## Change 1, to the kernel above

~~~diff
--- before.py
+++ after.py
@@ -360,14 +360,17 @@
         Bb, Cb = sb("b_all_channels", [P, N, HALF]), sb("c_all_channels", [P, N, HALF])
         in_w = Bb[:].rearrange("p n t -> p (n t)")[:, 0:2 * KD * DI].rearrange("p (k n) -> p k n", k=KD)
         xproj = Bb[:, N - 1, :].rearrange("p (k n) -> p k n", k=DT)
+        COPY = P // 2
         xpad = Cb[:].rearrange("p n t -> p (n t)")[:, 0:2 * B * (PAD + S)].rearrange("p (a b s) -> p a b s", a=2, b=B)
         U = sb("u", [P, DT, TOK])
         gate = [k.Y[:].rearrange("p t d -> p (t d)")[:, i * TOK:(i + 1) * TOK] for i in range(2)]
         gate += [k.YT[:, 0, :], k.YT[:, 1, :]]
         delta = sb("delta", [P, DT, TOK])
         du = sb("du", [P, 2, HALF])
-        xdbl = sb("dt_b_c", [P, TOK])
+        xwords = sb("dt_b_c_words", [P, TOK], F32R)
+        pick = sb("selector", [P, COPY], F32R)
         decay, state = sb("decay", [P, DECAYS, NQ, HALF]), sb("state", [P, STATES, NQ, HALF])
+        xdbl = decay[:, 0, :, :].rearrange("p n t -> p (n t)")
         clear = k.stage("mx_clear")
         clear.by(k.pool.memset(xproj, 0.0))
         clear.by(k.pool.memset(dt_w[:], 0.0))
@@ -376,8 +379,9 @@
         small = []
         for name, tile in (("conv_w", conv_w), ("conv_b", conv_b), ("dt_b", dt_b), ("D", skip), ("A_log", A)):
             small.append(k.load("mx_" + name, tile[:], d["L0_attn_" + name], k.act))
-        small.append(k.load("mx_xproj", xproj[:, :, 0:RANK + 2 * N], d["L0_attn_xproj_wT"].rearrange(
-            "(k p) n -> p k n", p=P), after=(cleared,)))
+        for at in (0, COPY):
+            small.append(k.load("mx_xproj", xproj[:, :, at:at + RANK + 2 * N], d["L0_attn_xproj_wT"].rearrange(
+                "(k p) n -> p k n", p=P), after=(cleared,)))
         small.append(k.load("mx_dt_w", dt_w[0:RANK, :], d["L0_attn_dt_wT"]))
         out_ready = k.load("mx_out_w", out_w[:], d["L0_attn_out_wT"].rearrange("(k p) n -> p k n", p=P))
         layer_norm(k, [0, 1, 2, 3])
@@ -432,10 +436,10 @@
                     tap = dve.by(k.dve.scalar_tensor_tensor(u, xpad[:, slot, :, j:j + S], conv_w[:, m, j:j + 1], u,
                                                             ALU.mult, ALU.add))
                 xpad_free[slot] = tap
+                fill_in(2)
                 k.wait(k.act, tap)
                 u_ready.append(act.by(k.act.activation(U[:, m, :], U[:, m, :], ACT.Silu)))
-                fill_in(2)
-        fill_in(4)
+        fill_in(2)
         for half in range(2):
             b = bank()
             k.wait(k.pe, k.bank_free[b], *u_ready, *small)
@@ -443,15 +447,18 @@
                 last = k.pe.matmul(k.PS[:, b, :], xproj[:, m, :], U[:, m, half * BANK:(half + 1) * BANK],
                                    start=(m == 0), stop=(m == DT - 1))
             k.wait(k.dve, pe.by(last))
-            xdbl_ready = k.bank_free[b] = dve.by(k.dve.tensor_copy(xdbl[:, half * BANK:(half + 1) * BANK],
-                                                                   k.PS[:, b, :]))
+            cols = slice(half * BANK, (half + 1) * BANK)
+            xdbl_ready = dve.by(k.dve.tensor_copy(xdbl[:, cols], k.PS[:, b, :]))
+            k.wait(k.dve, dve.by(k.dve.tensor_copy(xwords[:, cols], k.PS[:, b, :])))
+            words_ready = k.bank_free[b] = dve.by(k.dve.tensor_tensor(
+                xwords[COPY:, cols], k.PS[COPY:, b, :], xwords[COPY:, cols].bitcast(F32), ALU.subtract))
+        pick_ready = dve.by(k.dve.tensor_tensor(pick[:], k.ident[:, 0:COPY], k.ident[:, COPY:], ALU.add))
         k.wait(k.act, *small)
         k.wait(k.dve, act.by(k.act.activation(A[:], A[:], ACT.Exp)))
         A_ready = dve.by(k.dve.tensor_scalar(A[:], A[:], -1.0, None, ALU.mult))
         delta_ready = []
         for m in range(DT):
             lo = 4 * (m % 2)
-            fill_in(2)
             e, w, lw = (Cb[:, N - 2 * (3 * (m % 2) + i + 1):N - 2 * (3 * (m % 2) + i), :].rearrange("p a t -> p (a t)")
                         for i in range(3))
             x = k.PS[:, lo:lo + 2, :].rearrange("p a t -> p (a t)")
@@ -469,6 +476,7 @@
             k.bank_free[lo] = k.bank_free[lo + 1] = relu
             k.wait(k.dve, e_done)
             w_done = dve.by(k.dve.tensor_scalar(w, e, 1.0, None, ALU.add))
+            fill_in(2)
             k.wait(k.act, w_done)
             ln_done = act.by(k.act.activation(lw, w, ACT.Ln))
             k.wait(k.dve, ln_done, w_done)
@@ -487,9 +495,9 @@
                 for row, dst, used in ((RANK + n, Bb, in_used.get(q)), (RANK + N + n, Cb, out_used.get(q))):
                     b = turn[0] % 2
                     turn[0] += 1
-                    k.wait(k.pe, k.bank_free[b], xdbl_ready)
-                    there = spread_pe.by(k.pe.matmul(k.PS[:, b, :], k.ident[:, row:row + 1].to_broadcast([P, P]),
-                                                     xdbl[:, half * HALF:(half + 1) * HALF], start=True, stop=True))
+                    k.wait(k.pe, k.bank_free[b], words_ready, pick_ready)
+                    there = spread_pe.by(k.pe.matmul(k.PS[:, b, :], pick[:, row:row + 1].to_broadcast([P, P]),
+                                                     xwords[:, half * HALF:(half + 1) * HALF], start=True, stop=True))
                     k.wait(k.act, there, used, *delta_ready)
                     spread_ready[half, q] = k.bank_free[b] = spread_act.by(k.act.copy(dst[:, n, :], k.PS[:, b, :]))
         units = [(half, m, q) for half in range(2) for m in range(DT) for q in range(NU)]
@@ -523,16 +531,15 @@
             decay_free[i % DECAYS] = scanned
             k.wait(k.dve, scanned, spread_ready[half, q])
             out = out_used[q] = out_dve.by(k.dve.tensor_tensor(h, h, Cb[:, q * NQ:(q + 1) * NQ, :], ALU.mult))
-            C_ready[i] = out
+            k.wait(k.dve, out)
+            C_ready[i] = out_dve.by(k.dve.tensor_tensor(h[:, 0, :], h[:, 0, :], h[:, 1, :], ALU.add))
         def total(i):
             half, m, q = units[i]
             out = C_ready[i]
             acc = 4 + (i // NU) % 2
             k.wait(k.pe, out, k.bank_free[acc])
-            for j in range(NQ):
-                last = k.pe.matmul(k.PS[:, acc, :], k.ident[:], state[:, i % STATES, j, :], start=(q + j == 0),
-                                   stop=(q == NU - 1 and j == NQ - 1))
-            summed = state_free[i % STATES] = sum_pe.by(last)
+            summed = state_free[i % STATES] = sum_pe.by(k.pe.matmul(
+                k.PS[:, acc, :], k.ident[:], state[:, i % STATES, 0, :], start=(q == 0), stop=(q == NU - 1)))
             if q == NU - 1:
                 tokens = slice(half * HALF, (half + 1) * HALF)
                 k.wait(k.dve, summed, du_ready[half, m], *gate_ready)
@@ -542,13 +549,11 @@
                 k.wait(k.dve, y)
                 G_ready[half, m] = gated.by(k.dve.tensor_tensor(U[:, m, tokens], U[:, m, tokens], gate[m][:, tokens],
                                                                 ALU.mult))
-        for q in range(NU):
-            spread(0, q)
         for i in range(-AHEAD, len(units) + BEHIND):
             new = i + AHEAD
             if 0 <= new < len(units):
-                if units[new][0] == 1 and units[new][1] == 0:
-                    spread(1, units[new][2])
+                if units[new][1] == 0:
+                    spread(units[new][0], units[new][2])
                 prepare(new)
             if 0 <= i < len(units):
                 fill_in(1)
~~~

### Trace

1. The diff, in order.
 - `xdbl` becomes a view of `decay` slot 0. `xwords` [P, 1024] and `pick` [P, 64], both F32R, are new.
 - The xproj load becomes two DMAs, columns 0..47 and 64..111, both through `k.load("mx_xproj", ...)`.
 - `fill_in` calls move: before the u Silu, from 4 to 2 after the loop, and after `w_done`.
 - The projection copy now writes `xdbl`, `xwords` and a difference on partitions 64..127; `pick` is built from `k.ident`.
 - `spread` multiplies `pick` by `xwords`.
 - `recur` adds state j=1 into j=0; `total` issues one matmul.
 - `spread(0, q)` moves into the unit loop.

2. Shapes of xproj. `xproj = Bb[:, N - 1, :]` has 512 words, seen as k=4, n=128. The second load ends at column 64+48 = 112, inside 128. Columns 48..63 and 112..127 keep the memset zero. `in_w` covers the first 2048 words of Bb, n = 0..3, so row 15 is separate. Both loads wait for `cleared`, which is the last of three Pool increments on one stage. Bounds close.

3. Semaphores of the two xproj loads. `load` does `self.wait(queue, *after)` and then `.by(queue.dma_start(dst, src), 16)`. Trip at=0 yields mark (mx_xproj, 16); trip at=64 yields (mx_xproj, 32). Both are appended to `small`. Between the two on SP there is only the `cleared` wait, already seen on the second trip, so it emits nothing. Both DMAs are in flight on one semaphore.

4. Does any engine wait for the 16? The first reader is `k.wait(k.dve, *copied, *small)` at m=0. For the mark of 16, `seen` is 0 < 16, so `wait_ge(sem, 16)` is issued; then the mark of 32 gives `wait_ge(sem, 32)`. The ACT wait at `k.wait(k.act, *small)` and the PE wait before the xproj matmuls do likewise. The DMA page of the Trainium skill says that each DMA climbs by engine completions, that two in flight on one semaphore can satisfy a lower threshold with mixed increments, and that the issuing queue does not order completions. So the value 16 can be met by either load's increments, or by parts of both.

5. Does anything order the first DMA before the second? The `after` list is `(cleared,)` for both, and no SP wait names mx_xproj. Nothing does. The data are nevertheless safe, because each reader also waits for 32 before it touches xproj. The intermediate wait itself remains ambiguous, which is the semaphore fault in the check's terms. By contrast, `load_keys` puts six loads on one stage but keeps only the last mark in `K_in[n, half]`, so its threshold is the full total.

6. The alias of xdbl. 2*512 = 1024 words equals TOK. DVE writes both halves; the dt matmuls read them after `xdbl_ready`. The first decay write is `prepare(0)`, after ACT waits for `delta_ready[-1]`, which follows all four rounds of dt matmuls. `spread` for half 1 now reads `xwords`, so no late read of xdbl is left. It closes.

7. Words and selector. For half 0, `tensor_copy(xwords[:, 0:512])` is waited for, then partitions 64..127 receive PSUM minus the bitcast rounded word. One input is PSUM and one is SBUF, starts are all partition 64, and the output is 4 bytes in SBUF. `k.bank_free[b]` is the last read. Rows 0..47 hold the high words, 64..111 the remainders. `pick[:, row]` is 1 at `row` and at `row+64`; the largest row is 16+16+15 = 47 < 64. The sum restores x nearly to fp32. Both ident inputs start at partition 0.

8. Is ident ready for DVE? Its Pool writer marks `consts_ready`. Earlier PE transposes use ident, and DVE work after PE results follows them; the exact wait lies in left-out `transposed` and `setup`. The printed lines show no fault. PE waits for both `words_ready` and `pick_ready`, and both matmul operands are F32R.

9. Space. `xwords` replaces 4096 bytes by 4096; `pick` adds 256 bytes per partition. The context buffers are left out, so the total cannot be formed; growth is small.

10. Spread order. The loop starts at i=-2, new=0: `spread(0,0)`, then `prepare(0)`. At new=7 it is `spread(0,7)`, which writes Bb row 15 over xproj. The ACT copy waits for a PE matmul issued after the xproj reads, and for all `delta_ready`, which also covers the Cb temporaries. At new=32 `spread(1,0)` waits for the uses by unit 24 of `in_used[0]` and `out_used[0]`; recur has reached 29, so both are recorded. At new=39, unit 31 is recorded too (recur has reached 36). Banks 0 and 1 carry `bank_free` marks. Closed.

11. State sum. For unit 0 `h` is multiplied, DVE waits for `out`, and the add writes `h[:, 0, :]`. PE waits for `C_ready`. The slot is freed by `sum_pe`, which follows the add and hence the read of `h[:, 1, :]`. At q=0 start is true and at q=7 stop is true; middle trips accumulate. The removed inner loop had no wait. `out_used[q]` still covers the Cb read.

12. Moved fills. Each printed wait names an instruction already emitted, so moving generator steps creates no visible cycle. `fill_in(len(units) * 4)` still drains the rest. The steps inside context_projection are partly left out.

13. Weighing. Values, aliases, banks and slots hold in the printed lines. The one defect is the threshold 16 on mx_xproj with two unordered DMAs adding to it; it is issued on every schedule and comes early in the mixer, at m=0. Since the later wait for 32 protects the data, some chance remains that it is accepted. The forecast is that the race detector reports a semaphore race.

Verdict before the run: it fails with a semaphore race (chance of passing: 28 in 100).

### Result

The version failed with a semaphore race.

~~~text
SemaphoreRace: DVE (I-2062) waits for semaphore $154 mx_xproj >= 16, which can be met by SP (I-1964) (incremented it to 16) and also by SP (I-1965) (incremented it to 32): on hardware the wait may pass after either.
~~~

§ §

Work item:
Scan the listing above, and wherever a line holds the word "from", copy it.

Result for this task:
 - `fill_in` calls move: before the u Silu, from 4 to 2 after the loop, and after `w_done`.
 - The projection copy now writes `xdbl`, `xwords` and a difference on partitions 64..127; `pick` is built from `k.ident`.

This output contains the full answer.